From time to time I have again experienced these wonderful ecstasies, always at completely unexpected times, sometimes while washing up and doing daily chores about the house. There is always the same feeling, leaving me weeping with a great joy and a feeling of deep reverence and worship and love. I think it best described as a sort of homesickness, a “nostalgia for some other where,” almost as if I had known an existence of such beauty and indescribable happiness and I am yearning and homesick for it again. 

The idea of homesickness recurs in Alexander's musings on his own NDE, when he remembers the water he saw there:

It’s water that’s deeply familiar – so that when you see it you realize that all the most beautiful waterscapes you ever saw on earth were beautiful precisely because they were reminding you of it.

Another aspect of afterlife experience, the authors tell us, is its nonlinear quality, which is difficult if not impossible to grasp or appreciate from an earthly perspective.

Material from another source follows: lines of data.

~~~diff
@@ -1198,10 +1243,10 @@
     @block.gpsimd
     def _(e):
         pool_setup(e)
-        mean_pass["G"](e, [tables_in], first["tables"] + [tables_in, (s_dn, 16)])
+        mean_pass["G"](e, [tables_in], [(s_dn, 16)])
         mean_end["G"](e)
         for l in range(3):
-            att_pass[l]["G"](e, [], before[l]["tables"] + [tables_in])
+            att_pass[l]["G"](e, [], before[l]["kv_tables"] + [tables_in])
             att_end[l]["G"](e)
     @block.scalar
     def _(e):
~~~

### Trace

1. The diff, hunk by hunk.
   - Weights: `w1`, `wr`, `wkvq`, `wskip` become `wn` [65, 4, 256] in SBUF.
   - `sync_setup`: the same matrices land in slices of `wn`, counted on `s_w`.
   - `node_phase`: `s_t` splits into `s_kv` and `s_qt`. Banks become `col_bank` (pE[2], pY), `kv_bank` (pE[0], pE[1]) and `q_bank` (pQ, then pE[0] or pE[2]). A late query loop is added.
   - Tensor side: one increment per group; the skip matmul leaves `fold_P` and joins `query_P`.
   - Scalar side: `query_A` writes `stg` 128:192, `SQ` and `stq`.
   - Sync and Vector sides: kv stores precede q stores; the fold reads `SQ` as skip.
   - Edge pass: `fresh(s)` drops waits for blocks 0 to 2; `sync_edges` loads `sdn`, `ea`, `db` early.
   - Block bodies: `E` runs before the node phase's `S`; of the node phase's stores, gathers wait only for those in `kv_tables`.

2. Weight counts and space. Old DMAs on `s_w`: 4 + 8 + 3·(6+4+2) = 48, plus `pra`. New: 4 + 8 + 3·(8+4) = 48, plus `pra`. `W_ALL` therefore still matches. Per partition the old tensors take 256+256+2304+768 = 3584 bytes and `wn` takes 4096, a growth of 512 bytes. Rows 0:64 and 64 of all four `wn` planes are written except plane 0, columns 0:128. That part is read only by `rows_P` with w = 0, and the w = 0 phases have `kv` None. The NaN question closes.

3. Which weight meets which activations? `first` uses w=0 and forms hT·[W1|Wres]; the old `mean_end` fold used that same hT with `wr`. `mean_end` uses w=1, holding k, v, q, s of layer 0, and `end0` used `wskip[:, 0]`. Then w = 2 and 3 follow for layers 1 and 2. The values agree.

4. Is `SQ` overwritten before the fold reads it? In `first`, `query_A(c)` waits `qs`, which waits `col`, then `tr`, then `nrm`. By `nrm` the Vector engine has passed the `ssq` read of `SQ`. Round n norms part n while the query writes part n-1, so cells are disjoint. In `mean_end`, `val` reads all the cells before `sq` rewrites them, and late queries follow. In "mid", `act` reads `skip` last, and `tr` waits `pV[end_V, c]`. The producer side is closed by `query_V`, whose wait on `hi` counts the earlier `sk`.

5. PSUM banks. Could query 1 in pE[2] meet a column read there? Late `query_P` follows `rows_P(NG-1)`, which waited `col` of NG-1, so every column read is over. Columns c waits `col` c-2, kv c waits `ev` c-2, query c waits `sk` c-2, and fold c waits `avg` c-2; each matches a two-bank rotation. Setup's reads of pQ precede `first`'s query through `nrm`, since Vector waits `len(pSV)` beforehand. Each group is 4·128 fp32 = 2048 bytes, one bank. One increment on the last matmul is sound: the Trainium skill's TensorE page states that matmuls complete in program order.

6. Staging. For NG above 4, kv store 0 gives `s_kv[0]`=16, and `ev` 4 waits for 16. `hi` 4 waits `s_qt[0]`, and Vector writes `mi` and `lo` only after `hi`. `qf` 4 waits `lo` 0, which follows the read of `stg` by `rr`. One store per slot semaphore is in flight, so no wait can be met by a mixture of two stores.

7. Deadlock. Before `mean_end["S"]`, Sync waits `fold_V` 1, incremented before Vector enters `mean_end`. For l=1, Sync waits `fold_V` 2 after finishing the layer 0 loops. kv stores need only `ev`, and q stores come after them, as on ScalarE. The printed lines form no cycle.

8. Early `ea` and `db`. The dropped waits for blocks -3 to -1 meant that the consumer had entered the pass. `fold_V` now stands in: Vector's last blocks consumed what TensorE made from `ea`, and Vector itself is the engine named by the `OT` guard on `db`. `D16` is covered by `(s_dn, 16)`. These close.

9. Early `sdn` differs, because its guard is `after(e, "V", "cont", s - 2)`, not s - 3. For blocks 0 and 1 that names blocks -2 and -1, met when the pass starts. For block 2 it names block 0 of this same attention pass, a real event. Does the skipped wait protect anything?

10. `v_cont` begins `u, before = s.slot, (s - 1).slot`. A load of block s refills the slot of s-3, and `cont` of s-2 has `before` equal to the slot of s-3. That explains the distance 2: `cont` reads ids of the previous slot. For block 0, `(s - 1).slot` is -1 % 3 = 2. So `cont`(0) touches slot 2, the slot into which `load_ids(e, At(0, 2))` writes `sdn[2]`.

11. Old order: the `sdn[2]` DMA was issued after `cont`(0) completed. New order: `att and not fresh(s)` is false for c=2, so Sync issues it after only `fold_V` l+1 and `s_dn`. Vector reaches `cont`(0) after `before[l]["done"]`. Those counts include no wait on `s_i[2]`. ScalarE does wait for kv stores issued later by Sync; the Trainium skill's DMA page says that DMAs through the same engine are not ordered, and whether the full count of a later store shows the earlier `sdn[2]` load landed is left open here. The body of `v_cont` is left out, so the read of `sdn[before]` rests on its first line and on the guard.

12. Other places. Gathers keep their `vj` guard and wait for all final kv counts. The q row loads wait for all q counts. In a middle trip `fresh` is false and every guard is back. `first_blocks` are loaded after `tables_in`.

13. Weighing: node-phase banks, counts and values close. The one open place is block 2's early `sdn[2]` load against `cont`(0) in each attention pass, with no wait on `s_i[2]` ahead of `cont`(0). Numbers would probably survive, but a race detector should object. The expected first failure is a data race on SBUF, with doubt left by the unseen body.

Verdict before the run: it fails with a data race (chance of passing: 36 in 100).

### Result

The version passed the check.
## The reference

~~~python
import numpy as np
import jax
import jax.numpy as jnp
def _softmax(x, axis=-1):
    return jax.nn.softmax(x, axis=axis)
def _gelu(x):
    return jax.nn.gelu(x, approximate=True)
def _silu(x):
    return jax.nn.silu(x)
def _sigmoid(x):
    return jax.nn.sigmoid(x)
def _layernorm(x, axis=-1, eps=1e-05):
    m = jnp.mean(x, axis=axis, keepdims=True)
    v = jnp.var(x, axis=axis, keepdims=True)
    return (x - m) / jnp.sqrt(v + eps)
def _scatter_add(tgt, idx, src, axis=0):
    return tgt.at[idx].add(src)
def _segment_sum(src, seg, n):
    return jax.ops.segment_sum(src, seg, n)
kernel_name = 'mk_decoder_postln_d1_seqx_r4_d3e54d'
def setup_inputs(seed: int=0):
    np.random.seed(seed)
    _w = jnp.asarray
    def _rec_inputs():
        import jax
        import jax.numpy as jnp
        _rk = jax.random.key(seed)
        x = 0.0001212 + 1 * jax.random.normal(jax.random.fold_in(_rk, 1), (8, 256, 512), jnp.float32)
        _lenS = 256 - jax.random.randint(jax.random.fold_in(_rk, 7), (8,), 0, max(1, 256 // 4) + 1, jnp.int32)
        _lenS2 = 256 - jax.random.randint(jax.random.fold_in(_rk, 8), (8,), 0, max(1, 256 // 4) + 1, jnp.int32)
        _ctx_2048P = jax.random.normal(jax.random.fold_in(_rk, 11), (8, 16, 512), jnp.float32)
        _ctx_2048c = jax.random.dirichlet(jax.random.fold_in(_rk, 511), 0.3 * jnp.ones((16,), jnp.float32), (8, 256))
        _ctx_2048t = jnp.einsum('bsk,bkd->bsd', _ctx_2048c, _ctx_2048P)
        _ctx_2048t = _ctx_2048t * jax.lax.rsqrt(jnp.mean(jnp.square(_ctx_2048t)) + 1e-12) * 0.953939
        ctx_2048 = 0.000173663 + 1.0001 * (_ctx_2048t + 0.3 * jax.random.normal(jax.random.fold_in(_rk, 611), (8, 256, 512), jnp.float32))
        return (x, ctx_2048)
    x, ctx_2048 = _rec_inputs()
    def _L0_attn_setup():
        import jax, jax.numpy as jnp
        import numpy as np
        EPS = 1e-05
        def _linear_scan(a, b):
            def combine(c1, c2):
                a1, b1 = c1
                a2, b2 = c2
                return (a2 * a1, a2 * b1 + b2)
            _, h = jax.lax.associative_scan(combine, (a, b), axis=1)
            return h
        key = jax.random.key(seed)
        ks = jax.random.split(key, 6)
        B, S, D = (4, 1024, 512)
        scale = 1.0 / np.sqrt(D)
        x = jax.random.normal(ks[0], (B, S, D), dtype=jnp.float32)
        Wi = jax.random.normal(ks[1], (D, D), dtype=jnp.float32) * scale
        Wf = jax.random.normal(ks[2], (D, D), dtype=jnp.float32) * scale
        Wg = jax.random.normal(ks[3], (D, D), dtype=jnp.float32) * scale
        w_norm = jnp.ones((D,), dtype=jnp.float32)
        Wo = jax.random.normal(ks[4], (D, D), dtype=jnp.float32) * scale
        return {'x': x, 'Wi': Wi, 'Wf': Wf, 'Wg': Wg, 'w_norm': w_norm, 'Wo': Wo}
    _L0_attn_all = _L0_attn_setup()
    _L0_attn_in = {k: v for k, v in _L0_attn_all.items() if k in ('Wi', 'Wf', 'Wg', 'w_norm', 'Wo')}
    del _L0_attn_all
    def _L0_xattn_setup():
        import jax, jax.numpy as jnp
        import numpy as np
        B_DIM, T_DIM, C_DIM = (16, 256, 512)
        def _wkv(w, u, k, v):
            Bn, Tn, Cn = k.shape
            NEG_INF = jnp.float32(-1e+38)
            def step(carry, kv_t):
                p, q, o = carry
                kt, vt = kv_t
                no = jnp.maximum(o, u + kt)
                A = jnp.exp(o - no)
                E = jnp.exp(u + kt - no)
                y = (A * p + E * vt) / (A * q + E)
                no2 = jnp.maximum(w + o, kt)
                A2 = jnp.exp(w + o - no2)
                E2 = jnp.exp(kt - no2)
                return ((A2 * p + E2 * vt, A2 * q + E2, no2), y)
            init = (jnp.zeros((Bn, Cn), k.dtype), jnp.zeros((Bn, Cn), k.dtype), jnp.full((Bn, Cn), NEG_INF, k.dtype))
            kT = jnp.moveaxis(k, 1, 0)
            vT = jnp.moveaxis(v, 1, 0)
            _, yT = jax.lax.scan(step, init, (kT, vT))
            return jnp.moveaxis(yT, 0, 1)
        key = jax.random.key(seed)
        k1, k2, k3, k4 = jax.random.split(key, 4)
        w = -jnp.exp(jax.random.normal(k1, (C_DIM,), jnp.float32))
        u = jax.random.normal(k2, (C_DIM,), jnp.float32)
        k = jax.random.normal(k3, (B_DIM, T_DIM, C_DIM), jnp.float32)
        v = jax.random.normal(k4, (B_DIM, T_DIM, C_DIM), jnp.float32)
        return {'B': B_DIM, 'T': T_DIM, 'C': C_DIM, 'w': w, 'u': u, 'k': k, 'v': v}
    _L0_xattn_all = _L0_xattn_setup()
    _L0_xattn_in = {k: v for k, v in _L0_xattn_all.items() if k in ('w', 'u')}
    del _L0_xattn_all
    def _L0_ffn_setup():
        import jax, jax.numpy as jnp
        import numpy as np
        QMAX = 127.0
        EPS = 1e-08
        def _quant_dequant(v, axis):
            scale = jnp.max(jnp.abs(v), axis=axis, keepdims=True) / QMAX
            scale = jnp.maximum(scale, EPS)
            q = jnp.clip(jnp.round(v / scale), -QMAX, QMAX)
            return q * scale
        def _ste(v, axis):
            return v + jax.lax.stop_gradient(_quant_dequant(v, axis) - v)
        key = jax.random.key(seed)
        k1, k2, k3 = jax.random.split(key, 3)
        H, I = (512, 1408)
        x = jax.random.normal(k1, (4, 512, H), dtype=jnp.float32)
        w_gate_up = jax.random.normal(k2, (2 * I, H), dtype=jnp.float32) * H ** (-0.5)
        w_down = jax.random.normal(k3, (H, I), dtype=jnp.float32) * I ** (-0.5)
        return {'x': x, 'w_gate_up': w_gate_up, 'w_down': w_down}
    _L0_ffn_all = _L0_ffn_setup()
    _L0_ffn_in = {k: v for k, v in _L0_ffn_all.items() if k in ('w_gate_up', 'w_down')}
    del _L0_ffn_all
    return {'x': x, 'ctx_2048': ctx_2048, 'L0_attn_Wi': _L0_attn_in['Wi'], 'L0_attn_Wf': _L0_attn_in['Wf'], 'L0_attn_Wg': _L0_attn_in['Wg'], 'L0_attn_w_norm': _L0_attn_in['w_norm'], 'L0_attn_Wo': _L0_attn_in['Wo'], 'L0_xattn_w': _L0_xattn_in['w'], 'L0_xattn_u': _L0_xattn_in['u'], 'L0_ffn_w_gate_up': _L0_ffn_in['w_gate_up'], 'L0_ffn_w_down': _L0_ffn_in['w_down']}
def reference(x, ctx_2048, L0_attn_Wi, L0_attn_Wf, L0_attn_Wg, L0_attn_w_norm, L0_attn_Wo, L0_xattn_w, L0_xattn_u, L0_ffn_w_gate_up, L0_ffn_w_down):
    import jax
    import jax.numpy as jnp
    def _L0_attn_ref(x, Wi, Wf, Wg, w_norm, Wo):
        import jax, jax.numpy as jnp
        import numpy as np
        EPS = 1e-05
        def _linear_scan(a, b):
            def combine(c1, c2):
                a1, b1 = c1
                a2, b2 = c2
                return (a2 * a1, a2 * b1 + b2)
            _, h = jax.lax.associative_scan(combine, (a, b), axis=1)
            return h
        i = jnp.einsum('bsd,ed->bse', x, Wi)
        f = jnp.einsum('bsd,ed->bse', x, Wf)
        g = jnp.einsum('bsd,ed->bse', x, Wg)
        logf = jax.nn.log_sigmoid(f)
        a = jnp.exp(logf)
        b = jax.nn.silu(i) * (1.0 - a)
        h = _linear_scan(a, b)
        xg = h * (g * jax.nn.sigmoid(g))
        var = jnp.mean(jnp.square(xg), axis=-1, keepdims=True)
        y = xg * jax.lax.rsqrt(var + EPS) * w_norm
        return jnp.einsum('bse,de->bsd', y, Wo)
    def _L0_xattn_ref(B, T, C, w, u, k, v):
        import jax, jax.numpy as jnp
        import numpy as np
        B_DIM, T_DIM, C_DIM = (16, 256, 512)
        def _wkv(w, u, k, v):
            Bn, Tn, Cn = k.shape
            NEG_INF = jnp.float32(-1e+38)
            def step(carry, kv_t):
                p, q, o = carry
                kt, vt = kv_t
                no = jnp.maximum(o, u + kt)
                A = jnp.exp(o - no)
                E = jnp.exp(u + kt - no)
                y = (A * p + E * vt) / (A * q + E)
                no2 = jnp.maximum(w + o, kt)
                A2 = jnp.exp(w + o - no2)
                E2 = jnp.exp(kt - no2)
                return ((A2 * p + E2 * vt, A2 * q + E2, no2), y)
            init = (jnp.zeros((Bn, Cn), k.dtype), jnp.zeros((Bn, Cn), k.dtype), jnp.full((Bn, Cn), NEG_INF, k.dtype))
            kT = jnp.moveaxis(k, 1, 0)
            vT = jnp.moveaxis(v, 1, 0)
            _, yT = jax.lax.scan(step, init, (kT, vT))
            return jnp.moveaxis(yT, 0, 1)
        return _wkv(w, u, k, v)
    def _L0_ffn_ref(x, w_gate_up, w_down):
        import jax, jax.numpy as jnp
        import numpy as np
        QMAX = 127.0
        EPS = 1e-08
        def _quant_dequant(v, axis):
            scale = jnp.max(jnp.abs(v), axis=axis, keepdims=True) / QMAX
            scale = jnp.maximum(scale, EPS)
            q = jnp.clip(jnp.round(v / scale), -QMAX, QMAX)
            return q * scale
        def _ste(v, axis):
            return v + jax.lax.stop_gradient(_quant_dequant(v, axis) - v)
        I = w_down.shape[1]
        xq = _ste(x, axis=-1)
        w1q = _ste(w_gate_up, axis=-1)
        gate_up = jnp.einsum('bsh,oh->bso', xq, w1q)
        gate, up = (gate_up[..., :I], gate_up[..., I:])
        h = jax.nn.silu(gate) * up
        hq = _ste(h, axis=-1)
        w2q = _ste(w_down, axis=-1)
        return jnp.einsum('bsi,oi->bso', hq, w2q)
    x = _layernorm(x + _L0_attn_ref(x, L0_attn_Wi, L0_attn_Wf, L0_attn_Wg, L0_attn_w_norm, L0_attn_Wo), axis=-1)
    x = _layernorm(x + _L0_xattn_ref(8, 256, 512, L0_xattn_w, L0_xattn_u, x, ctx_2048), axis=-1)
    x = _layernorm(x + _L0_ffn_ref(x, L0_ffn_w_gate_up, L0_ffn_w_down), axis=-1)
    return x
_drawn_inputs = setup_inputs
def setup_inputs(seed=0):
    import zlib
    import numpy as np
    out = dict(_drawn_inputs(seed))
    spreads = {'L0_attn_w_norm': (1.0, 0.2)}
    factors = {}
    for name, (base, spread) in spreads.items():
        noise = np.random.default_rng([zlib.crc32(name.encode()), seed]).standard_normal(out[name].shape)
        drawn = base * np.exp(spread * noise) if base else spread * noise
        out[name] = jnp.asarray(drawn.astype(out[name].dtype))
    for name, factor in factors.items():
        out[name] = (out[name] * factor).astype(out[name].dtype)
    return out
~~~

The people we are in the world above this one are multidimensional beings: beings who contain all the best of what they were here on earth at the same time. If you have a grown child, think about all the different beings he or she has been over the years: The baby that first opened its eyes at the hospital, The five-year-old rolling her first few solo feet on her new bike. The teenager, suddenly revealing a thoughtfulness and depth that you had never seen before.

Which of these is your real child? You know the answer, of course. All of them are.

Life in linear time – earth time – allows for growth precisely because it takes detours and meets roadblocks. The time of heaven – the time dimension that we enter when we leave this body – allows for the full expression of those selves that we worked so hard to develop through those detours and roadblocks, here within the bounds of linear temporality. … The “unlived lines” that the poet Rainer Maria Rilke said he saw on the faces of the people he passed in the street – these lines of possibility, of growth, that are so horrifically blocked and broken down here – will all have a chance to be fulfilled in the world above this one.

After quoting Roger Ebert's now-famous statement about life as "an elaborate hoax," Alexander discusses the last published words of Aldous Huxley, written just a few days before he died. 

“The world is an illusion,” Huxley said. “But it is an illusion which we must take seriously, because it is real as far as it goes.” We must, Huxley argued, “find a way of being in this world while not being in it.” Because in truth, we are never fully, completely here to begin with. We come from, and are destined to return to, elsewhere. When we think we are our brains and bodies and nothing more, we lose the ability to be true protagonists – true heroes. And as Joseph Campbell pointed out again and again, we are all heroes. The word protagonist comes in part from the Greek word agon, which means “contest.” The word agony, of course, also comes from it, and it is hard to deny that life is an agonizing struggle – for some people most of the time, for most people some of the time. But it’s a struggle that leads somewhere. With the contest, the agon, of his earthly life completed, Huxley departed, leaving behind the one piece of information we have to remember on this level, just as Ebert did. This world is not all there is. There is a larger one, of which this seemingly complete earthly world is the tiniest slice. That larger world is ruled by love, and we are all on our way home to it, so we should never despair.

As you can see, the idea of homesickness and a return to our true home has come up again. I can't help but think of Homer's Odyssey, an epic story of homecoming that has endured for more than 2500 years and still has strong emotional appeal today. Could it be that in the tale of the shipwrecked wanderer who finally makes his way home we are seeing our own story?

Although The Map of Heaven mentions the Odyssey only in passing, the larger point is made by the authors in an eloquent summing-up:

It’s the one true story, fighting its way back to us. The reality of heaven, and of our place in it, is breaking back through the walls of denial we have built up over the last few centuries, and we are hearing its message again: We are loved. We are known. We belong.

I enjoyed this book and learned something from it. Why not put it on your Christmas list?